Nagle ten urwał się z rozmowy i zaczął do mnie podchodzić, a ja wciąż stałam. Część mnie chciała do niego podjechać, a inna uciekać. Nie wybrałam żadnej z tej opcji, po prostu stałam wózkiem tam, gdzie stałam i patrzyłam jak ten do mnie powoli podchodzi. Gdy był tak blisko, abym mogła spojrzeć w jego oczy, momentalnie w moich pojawiły się łzy, serce mnie ukuło, a rana się otworzyła. Okłamał mnie. Zdradził. Przez tyle lat, ten mi kłamał prosto w oczy. Ufałam mu tak bardzo, powierzałam mu moje sekrety, nawet te, o których nie wiedzieli moi "rodzice". Wiedział o mnie wszystko, gdy ja nie wiedziałam o sobie najważniejszego. Udawał, że nie wie skąd mam moce.
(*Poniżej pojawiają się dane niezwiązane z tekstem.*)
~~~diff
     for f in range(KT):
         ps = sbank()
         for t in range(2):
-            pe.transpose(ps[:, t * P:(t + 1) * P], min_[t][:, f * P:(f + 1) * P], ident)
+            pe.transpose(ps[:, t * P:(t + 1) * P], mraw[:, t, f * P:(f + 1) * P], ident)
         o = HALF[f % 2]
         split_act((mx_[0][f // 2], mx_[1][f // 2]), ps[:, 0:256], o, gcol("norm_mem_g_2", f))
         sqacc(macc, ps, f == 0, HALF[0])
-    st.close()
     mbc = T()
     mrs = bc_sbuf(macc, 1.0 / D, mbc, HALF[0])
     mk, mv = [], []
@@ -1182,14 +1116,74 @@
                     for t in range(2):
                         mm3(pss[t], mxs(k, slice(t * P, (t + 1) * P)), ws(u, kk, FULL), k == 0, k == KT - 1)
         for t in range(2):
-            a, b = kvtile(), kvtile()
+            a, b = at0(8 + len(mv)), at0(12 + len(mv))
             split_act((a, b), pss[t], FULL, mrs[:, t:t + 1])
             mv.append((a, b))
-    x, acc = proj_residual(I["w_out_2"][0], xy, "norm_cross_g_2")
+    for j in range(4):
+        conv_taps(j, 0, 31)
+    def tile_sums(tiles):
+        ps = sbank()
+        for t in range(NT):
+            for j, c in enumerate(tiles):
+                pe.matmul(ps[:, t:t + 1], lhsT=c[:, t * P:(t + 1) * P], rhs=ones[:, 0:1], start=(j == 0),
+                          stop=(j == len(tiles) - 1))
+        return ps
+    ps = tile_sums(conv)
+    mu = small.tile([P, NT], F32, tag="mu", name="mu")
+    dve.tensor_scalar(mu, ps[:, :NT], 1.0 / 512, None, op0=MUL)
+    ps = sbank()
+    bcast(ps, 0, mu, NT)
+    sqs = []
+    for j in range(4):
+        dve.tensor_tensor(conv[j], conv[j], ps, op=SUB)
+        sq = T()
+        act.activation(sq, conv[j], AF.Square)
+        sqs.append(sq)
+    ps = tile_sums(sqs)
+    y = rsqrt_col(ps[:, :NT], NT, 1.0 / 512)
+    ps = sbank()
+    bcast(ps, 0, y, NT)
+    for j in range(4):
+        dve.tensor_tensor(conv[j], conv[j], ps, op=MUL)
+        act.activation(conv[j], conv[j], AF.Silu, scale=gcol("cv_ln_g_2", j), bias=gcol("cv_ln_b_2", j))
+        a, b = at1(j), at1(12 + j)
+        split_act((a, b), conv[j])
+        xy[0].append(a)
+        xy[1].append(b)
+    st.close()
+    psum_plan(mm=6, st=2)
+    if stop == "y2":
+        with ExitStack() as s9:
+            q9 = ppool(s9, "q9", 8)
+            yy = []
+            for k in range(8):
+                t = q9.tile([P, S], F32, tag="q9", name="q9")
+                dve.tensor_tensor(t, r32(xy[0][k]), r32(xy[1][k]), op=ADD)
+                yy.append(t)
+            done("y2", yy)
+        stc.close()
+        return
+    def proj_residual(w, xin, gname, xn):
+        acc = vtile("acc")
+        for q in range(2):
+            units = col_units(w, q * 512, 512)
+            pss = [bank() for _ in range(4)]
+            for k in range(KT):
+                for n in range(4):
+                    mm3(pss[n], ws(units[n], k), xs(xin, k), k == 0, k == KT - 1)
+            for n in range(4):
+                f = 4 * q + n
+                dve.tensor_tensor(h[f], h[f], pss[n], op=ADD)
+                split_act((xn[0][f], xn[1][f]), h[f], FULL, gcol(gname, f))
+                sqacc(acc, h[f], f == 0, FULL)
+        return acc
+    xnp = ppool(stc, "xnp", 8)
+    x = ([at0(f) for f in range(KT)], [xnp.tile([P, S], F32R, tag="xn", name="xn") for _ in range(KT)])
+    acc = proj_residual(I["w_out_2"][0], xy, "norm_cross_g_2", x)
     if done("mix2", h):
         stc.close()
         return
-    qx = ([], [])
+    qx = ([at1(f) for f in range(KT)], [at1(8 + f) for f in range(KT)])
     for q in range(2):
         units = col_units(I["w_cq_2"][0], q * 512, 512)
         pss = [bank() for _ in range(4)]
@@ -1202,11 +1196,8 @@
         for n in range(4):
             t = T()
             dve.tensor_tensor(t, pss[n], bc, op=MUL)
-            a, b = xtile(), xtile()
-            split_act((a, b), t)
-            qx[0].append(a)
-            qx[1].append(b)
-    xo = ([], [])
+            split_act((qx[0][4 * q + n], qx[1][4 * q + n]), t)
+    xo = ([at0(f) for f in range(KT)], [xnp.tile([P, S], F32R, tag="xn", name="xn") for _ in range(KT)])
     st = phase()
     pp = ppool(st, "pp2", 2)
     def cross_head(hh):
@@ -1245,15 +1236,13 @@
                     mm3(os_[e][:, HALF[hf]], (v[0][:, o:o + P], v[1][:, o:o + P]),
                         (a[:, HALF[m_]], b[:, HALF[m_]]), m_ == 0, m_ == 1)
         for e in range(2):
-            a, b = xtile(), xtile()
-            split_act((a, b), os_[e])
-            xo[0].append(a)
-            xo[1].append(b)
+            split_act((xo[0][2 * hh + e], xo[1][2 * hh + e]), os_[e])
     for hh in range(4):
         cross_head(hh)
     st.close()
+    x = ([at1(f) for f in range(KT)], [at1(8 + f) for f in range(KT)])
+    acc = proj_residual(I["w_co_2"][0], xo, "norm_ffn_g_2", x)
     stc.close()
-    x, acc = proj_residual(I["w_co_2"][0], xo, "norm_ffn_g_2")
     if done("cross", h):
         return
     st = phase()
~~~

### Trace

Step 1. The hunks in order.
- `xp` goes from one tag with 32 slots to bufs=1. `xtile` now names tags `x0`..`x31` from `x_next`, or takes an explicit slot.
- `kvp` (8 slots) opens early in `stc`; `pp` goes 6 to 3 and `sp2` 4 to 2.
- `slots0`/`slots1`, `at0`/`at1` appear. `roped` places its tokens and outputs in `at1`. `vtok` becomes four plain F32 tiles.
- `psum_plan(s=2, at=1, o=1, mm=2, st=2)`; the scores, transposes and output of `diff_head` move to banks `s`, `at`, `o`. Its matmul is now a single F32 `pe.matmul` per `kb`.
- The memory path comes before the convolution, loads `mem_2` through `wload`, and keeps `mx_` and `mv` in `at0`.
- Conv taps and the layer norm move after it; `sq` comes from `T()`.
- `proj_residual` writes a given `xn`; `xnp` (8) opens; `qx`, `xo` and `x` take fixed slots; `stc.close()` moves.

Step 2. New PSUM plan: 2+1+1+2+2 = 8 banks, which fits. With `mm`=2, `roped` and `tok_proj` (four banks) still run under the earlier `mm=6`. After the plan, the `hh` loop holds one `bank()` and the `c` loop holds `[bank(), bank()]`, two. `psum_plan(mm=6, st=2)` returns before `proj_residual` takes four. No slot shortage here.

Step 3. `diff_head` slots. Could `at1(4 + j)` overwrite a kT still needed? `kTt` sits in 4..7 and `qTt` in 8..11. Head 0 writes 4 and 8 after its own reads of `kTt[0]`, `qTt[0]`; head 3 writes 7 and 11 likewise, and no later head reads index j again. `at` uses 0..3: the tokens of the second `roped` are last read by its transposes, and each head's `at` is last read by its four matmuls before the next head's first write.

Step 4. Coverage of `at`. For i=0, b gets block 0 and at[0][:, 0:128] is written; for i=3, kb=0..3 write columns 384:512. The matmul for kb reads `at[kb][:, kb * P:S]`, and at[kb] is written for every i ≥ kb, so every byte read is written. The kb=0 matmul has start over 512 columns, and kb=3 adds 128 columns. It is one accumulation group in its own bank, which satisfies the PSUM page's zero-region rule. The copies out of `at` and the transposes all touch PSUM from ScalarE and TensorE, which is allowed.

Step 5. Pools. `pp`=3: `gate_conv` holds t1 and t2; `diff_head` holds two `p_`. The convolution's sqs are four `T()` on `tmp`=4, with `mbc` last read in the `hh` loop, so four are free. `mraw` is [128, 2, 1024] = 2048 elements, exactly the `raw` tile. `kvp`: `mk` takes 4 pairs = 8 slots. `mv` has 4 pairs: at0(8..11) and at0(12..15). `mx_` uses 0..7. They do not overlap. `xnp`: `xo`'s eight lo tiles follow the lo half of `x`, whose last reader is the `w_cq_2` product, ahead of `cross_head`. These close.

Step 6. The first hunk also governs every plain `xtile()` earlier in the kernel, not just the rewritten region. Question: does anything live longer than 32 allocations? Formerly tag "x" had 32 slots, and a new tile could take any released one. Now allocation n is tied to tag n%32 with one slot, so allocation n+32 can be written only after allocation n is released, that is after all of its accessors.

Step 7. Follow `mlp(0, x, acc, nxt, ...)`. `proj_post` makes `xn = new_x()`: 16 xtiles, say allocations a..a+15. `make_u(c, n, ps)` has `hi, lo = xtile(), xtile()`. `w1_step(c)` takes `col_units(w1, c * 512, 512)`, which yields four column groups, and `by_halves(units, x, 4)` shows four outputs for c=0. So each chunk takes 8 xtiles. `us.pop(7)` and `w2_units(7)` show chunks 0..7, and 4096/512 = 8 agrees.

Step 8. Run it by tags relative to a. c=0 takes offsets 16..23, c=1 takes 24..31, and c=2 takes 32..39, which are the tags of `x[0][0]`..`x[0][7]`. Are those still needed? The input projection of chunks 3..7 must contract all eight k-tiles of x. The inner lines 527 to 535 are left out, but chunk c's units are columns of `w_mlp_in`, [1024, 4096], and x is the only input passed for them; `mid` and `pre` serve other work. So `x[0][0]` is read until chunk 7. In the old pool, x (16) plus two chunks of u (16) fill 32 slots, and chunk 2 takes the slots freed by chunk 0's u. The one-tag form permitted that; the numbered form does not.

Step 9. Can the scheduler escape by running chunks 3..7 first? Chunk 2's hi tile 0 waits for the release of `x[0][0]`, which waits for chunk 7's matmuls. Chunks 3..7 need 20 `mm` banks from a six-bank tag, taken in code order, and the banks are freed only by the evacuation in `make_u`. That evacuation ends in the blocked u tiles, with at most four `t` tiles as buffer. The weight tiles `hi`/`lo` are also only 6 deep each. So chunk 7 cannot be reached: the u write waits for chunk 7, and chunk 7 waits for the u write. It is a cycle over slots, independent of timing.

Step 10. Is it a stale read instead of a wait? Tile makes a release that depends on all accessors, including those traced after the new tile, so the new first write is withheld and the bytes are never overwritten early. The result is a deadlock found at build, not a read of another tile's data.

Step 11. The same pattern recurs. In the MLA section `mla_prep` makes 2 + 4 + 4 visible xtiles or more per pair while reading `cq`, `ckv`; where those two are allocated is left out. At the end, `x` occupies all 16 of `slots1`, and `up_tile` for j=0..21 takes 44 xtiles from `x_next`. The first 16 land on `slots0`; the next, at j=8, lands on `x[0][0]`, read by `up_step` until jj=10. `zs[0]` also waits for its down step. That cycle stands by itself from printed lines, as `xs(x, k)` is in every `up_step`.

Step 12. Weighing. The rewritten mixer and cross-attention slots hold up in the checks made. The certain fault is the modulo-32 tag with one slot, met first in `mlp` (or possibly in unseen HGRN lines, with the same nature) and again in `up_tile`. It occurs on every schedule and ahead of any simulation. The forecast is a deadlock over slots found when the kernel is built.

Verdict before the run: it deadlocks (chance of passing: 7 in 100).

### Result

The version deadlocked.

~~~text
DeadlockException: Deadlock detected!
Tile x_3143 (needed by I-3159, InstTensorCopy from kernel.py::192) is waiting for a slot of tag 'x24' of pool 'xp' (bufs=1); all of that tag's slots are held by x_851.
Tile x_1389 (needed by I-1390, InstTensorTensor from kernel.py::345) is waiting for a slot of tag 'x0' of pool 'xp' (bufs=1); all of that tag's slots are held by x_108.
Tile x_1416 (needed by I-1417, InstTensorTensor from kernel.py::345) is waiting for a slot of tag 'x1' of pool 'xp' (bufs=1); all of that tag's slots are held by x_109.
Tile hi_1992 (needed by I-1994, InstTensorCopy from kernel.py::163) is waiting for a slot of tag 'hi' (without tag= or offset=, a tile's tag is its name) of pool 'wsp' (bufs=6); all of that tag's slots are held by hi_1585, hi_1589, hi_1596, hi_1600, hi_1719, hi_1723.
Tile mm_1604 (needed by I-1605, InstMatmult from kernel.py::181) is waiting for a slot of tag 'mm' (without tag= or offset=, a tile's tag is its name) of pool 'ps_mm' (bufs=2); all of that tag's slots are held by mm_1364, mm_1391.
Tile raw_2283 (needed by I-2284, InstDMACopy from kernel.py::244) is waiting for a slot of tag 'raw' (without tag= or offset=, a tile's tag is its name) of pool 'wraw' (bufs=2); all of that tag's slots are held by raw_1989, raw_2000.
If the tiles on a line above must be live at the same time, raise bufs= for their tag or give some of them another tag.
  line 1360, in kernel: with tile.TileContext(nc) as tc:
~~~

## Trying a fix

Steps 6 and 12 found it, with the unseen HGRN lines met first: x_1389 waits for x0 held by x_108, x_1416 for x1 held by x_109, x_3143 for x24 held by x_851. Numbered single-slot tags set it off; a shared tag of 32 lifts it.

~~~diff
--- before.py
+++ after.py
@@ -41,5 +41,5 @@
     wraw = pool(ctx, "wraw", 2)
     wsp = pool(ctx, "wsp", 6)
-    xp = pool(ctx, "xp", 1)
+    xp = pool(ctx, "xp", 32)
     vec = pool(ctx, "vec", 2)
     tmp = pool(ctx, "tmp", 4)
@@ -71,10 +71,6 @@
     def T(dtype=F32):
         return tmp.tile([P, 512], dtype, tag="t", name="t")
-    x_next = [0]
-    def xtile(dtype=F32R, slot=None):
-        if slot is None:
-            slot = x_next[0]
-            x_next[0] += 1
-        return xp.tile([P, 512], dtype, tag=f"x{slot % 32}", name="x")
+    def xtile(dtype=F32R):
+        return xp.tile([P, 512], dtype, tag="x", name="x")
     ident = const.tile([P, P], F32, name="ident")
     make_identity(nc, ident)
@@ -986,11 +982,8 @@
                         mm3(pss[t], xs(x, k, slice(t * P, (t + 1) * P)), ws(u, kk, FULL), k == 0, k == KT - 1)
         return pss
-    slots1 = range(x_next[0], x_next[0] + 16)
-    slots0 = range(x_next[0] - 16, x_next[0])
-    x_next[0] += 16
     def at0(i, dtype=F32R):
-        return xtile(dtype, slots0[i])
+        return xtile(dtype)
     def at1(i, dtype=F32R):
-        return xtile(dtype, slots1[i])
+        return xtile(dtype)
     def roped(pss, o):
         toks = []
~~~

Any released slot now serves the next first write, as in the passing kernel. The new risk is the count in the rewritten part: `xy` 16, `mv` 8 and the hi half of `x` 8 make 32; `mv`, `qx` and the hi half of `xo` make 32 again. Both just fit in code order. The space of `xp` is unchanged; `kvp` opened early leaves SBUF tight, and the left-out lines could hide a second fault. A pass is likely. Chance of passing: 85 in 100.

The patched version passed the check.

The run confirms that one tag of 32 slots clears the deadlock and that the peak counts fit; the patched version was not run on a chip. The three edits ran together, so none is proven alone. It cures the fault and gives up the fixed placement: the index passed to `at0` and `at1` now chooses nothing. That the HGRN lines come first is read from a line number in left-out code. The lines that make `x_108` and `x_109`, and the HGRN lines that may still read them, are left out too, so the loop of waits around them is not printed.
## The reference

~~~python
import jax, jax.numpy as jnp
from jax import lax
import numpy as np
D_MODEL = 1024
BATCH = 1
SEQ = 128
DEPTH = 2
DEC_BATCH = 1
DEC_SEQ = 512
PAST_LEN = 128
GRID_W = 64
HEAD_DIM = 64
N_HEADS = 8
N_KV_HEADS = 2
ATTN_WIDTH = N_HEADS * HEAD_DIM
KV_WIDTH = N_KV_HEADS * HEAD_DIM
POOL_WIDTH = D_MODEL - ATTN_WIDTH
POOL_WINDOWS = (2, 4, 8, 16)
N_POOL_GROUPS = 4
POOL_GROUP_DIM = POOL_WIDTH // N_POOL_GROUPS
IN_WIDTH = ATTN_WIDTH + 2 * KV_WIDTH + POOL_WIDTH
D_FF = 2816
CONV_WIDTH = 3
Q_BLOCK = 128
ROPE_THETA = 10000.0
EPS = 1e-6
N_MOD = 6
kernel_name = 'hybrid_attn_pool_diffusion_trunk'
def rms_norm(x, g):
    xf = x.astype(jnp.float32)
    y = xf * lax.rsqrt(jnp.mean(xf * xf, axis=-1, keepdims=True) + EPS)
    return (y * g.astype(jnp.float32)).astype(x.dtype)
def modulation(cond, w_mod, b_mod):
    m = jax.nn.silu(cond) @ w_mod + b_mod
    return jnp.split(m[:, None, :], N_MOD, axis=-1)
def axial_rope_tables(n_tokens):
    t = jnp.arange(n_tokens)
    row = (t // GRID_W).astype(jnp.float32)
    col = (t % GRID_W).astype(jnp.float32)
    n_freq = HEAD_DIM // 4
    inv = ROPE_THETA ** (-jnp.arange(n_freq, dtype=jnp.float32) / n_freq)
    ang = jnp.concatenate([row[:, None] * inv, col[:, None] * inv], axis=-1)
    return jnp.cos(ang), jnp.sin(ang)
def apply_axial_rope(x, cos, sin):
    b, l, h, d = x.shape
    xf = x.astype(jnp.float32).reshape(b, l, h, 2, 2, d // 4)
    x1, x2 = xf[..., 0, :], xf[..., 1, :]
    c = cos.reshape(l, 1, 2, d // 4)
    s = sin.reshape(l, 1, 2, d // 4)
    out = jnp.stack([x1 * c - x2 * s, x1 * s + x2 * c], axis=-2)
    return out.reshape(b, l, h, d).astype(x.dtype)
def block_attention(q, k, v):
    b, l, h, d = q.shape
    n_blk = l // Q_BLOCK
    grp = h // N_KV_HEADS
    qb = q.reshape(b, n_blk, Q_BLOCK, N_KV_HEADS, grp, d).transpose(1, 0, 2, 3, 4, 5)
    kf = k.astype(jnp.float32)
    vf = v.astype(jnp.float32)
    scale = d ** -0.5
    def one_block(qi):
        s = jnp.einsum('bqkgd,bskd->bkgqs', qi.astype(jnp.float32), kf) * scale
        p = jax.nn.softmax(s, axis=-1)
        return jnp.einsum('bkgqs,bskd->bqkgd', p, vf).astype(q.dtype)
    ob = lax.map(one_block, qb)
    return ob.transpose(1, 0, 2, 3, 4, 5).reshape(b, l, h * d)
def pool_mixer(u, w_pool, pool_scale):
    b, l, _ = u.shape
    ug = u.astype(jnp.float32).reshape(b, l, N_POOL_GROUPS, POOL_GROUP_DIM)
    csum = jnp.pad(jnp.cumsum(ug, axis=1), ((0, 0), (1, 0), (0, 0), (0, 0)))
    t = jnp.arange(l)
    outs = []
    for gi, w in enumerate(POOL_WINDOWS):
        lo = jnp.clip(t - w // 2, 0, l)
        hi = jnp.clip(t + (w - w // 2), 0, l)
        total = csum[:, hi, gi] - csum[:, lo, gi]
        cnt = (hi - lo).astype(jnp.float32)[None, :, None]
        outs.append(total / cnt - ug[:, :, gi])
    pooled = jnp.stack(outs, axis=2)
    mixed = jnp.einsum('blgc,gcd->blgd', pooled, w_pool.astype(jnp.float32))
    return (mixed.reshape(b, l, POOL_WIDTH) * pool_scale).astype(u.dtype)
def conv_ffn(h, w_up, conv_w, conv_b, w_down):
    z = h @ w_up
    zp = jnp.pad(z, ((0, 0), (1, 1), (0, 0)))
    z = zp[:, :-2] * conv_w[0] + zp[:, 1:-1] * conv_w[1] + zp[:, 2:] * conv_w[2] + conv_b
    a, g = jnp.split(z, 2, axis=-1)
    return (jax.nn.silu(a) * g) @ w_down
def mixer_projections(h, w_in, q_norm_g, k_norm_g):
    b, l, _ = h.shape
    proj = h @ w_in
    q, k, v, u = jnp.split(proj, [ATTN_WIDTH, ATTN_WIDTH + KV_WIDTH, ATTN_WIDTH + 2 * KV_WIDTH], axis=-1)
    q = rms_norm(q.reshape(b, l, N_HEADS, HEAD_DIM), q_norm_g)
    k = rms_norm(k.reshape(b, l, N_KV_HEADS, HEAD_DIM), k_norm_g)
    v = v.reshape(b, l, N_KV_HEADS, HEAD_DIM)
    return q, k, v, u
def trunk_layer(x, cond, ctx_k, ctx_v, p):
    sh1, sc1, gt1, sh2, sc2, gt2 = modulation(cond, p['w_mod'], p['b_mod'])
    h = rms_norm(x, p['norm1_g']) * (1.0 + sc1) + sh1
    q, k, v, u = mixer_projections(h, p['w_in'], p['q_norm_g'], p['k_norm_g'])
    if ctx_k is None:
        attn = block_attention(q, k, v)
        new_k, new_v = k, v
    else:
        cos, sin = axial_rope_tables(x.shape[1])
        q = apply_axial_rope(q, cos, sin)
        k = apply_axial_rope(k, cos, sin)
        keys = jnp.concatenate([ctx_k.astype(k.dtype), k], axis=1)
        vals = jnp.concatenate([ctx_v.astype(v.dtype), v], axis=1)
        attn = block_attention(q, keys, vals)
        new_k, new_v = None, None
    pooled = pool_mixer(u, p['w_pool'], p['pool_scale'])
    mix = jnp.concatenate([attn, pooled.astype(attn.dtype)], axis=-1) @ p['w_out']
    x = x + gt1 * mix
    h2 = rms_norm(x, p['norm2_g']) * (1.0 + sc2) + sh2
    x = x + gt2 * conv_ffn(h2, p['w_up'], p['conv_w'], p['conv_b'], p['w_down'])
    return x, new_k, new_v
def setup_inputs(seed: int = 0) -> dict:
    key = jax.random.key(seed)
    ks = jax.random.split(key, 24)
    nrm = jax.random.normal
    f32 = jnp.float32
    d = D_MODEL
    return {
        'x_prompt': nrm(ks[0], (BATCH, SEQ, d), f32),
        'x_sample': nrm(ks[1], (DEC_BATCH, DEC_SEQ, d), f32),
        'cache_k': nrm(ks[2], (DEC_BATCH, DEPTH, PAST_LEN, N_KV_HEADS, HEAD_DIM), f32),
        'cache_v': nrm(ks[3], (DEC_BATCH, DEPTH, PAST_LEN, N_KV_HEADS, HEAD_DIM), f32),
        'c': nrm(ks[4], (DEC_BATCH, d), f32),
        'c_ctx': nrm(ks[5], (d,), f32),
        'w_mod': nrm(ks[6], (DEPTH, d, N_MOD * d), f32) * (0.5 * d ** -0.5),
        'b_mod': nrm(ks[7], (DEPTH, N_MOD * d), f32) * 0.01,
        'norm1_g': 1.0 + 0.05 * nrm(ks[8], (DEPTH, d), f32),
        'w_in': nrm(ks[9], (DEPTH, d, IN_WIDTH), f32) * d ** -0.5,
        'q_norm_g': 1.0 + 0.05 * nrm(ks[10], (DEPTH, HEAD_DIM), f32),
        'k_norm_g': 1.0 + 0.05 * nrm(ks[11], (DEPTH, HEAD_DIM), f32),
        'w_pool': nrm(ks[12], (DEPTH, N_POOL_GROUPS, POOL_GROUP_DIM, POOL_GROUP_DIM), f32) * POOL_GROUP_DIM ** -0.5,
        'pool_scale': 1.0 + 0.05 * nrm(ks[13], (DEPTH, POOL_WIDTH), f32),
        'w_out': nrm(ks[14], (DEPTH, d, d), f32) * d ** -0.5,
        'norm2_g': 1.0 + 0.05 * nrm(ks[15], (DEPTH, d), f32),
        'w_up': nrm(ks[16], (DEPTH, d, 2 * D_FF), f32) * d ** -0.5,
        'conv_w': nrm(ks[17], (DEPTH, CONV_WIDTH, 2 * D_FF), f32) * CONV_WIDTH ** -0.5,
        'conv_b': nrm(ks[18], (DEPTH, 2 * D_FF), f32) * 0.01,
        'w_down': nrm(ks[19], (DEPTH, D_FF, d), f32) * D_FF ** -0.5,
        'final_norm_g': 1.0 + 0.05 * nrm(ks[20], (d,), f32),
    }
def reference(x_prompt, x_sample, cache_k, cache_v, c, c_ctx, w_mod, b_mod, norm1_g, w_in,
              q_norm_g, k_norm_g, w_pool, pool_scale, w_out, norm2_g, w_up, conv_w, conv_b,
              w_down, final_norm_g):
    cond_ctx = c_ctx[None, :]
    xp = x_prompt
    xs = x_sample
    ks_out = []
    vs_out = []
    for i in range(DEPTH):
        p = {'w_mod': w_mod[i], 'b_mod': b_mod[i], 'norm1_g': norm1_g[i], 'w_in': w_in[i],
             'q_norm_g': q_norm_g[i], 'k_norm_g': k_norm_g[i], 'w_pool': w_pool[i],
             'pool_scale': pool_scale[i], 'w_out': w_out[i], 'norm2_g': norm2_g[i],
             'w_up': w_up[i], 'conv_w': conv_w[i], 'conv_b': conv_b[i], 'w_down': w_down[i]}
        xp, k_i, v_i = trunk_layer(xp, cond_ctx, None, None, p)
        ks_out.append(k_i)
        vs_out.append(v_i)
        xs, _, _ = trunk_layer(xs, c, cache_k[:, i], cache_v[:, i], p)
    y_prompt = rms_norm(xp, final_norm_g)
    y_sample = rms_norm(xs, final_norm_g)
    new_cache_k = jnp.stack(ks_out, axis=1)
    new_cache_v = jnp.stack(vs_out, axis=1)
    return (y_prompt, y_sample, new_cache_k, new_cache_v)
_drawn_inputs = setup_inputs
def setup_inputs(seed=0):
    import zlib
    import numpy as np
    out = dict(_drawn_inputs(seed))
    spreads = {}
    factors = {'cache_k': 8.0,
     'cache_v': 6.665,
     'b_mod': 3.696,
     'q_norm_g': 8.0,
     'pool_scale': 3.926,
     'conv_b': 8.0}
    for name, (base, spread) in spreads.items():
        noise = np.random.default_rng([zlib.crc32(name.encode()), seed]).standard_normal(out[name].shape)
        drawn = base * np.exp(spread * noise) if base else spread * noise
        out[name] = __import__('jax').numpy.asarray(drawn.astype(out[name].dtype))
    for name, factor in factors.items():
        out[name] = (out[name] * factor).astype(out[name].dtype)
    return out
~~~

Był już kilka kroków ode mnie. Złamałam za koła i wprawiłam je w ruch, powodując, że odjechałam od niego.
Nie chciałam słuchać jego słów. Jego kłamstw. Jego przeprosin. Jedyne czego chciałam to pojechać do pokoju i spędzić resztę dnia w samotności. Jednak nawet to nie było mi tam dane.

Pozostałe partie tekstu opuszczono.